Being in a foreign land is always a bit of a rush. It is a constant overload of information flooding through your brain. It can be thrilling to acclimatize to the new language, signs, cars, buses, trains, taxis, people, customs, rules, and food. Although, sometimes the food is not such a thrilling experience.
In my travels all over the world, I always have life changing experiences. I call these experiences “gifts”. I receive priceless gifts from the people, cultures and environments where I am visiting. I always come home a better person and I attempt to remember these gifts as I live day to day. Some days it’s more of a struggle to remember, but ultimately I end up remembering, even if it’s the hard way.
This nearly six week adventure to Asia did not leave my gift basket empty. In fact, I was given some of my most valuable and precious gifts yet. In all honesty, I find myself not being able to put into words my emotions, gratitude and the peace that was given to me by the beautiful people, and lands of Korea, Japan and Malaysia.
It is not easy to be away from home for long periods of time. Hotels night after night, living out of a suitcase filled with clothes you just want to burn after a week is hard. Japan and Korea are particularly hard places to adjust, for me at least. There is absolutely no way of faking that you know what is going on. The language alone would make the blood pulse behind my eyeballs just looking at it. Humiliation and embarrassment waited for me around every corner, day after day when I would walk through the wrong door, or hold up a line because I kept putting the wrong currency in the bus box. I was continually shoved aside and yelled at in the subway because my luggage was blocking the whole car. There were many moments when I just wanted to curl up in the fetal position on the dirty concrete floor yelling for my mama. And then it would happen, I would look up from under my embarrassment and see one little precious Asian face looking at me with a slight smile. Maybe it was man, a woman, or even a child at times, but always there was one smile to snap me out of my frustration, take a deep breath which usually led to an out loud laugh which then made several people around me laugh as well. I was happy that I could be a source of laughter for these people who were most likely on their way home from a long hard day of work. Like I mentioned before, I can’t put into words what those simple smiles taught me.

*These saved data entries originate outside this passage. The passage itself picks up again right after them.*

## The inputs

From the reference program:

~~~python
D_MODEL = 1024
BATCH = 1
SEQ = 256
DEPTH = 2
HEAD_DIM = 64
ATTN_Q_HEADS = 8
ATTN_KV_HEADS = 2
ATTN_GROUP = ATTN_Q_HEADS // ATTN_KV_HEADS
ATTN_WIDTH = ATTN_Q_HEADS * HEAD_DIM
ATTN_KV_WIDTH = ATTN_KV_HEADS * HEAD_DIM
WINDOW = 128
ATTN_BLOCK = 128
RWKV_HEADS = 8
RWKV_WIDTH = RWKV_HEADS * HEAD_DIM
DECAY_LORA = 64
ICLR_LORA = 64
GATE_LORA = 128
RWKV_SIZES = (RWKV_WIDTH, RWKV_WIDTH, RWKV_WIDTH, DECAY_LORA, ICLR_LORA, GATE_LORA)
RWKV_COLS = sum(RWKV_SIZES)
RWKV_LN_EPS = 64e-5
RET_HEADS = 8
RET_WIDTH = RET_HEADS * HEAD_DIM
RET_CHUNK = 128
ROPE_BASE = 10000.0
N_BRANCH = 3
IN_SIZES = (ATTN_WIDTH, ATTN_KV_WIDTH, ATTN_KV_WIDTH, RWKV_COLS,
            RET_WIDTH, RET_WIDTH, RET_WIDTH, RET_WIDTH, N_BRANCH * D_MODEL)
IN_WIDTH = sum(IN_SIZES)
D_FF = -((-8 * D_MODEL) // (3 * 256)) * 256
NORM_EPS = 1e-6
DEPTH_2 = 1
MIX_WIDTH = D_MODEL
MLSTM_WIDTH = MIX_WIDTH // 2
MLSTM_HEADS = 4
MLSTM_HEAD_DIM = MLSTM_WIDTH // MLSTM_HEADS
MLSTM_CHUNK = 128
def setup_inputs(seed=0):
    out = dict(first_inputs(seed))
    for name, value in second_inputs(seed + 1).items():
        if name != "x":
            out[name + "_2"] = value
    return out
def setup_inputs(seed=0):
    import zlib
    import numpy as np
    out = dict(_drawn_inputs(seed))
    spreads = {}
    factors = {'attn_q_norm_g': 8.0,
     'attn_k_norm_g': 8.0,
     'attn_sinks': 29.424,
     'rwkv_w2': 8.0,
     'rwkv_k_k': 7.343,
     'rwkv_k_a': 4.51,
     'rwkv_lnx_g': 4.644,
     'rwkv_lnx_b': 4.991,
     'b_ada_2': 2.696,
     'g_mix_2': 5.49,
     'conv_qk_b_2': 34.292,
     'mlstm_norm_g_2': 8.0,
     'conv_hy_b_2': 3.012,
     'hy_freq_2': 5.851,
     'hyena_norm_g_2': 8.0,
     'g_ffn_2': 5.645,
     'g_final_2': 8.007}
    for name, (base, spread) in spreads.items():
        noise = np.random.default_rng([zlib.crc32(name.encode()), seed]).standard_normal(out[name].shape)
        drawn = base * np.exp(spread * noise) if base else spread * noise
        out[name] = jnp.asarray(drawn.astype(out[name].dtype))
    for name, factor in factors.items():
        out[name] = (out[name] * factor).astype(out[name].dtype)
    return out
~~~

There is a certain confidence I felt when I’d make it through the day in one piece. There was a profound sense of accomplishment when I realized I was on the right bus or train, or I said a word that was recognized by the locals without getting laughed at, well maybe just giggled at. The best feeling was when I would order my meal using a few native words and I would hold my head high smiling looking around to see if the locals heard me speak their native tongue so skillfully. I learned the right doors to walk through and the right currency to use and even the right corners of the subway to jam myself into with my luggage to not block the doors. I would walk down the streets (on the right side) starting to recognize symbols and words and being able to buy things and communicate to some extent. It was a nice feeling. By the time I felt I had learned how to “fit in”, it was time for me to move on to a new place. And the cycle of embarrassment would start over. But, I quickly learned to look for that one smiling face amongst the crowd and laugh. It wasn’t long before I had the smile that others were looking for. It was a humbling experience for me. Humbling and special.
I have a brother who recently moved to Malaysia with his wife and little boy. I was able to stay with them for a few days, and I’ll tell you, it felt so good to see familiar faces. I am proud of them for taking on this new adventure and also envy them in many ways. I’ve been home a couple weeks now, and I miss already pushing myself out of my comfort zone. I miss the excitement each day brought. And the deep gratitude I felt everyday for the life I had waiting for me at home. To Matt and Kay and little “Budu”, love every moment you have there, learn, grow and laugh until your sides hurt.
Out of all the many “gifts” I brought home with me that I can put into words are simple thoughts that I hope I can remember day to day and share with others. It seems like we are always in a rush. Life goes by to fast anyway, why would we want to rush it. I have learned to just slow down. Drive slower, stop and look around more, reflect, enjoy silence, breath deeper, cherish every moment of every day, be grateful for what I have instead of always thinking about what I don’t have, meet new people, try new things, get out of my comfort zone, eat more burgers and fries and red velvet cupcakes, laugh, laugh, laugh but mostly at myself, and above all, be the one smile among the crowd.